Here we use a pretrained Convolutional Neural Network (CNN) to provide such features in the form of a 2048-dim vector that we then feed into a UMAP algorithm.
The aim here is to extract representations mapped into an embedded space in such a way that nominal images that are similar to each other have a smaller distance between them than images that are dissimilar. In other words, some form of clustering in the embedded space is observed where we should expect the vast majority of nominal images to cluster closer together while the anomalous ones to form a cluster that is topologically separated from the nominal cluster or has a small overlap with it.
ResNet-50
The ResNet-50 model is a deep convolutional neural network. It was pretrained in a discriminative way on a large dataset of natural images known as ImageNet that has K=1000 classes.

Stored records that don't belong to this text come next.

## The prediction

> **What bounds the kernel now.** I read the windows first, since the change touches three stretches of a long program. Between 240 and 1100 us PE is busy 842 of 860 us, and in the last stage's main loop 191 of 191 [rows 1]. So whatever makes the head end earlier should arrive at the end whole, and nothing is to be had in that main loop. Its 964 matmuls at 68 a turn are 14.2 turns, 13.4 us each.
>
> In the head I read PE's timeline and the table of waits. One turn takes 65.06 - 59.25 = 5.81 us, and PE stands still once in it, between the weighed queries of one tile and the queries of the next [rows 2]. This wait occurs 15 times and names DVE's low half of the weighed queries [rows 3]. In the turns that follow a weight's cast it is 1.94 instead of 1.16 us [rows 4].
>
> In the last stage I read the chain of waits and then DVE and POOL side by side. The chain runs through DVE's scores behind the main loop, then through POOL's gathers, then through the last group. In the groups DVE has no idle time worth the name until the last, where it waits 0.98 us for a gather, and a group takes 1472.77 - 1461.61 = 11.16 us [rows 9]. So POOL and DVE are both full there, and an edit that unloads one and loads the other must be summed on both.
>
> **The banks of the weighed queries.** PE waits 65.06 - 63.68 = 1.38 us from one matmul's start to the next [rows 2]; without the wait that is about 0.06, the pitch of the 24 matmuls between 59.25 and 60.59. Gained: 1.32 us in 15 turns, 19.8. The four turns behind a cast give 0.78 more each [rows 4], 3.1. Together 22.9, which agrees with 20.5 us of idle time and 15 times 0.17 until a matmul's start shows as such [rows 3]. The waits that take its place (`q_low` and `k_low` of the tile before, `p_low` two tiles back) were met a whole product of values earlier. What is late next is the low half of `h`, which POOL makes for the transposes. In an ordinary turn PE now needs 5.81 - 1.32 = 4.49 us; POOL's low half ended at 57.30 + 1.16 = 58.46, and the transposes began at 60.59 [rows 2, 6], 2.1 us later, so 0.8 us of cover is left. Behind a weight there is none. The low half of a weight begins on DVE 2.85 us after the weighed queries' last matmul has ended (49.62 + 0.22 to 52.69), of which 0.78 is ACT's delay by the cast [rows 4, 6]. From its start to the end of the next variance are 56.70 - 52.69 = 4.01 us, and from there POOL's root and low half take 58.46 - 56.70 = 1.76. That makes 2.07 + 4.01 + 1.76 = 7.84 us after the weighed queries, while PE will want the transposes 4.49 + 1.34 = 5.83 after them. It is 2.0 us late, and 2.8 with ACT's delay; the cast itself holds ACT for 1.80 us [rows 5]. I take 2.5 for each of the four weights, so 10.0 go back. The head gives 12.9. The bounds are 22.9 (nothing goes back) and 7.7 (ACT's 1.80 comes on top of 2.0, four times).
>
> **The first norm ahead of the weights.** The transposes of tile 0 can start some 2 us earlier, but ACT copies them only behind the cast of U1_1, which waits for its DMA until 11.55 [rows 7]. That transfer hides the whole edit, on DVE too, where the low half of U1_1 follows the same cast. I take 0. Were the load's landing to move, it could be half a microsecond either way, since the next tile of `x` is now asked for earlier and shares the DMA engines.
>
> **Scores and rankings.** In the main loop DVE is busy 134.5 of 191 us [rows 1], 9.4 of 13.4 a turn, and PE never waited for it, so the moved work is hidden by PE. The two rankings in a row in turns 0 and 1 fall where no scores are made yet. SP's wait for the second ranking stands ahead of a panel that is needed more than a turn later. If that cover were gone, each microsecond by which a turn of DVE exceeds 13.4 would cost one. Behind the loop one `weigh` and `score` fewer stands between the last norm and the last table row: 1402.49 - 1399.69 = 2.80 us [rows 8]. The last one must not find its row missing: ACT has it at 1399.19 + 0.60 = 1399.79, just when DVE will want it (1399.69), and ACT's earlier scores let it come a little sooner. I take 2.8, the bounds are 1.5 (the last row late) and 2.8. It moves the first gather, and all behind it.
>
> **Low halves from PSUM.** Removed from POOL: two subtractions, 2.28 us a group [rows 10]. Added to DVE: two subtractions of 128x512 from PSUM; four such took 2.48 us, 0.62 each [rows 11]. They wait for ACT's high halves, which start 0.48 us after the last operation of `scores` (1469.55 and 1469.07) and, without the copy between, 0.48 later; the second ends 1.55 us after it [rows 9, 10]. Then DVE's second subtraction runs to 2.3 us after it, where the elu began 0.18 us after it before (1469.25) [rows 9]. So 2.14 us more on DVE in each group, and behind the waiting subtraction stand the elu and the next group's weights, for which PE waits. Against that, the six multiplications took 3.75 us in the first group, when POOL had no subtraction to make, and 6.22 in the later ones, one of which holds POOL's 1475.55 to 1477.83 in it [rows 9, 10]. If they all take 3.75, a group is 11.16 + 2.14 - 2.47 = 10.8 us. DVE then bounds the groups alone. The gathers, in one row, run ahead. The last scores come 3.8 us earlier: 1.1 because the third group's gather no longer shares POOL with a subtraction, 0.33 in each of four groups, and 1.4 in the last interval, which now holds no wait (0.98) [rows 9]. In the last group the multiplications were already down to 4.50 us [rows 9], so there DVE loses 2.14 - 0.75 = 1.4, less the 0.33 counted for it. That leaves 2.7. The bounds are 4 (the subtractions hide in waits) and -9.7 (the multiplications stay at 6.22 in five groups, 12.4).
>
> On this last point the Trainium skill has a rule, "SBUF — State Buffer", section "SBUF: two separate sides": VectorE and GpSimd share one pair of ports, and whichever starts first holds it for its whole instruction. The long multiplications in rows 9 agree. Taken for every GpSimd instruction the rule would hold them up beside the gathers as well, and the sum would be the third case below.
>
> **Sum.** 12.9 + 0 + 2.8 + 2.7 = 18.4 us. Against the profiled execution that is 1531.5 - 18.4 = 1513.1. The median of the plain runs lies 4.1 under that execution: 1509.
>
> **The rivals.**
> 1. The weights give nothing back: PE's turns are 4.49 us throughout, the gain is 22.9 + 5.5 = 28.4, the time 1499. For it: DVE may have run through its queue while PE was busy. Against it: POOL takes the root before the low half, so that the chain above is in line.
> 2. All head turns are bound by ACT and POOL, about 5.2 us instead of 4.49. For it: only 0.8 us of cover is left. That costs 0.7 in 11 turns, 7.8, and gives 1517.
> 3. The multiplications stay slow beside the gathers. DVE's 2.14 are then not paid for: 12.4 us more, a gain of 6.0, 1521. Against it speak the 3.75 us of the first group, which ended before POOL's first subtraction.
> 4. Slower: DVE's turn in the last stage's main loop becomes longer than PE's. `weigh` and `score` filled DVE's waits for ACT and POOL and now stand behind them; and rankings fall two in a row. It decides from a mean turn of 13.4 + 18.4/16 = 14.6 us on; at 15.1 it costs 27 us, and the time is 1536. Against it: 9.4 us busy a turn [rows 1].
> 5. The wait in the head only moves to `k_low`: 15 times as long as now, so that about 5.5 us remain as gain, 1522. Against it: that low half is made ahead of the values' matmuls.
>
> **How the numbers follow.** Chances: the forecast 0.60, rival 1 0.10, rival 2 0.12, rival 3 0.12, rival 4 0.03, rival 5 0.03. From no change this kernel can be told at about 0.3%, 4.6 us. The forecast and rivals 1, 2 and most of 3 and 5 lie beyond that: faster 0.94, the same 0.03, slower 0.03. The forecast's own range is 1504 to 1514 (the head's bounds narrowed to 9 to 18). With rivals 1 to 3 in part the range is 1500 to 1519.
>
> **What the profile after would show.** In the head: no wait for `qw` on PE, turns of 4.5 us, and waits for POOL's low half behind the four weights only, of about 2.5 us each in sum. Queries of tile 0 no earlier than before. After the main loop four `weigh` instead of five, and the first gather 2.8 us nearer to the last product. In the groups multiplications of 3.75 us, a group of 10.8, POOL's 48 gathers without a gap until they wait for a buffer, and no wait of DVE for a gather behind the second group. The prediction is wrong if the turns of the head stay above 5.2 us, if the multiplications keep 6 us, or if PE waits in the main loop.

For each 224×224 dataset image in our training dataset we obtain a 2048-dim vector at the global pooling layer.
Visualizing the test and train datasets with UMAP
We tried three dimension-reducing algorithms: PCA, UMAP and t-SNE and based on the results we selected the UMAP algorithm for this task. UMAP forms clusters that construct a weighted k-nearest neighbors graph to model the high-dimensional data structure and then optimizes a low-dimensional representation of this graph to preserve topological features of the original data.
The visualization above is indicative of the clustering but clustering needs to be quantified in a dimensional space that is greater than d=2 or d=3 that is used for visualization purposes.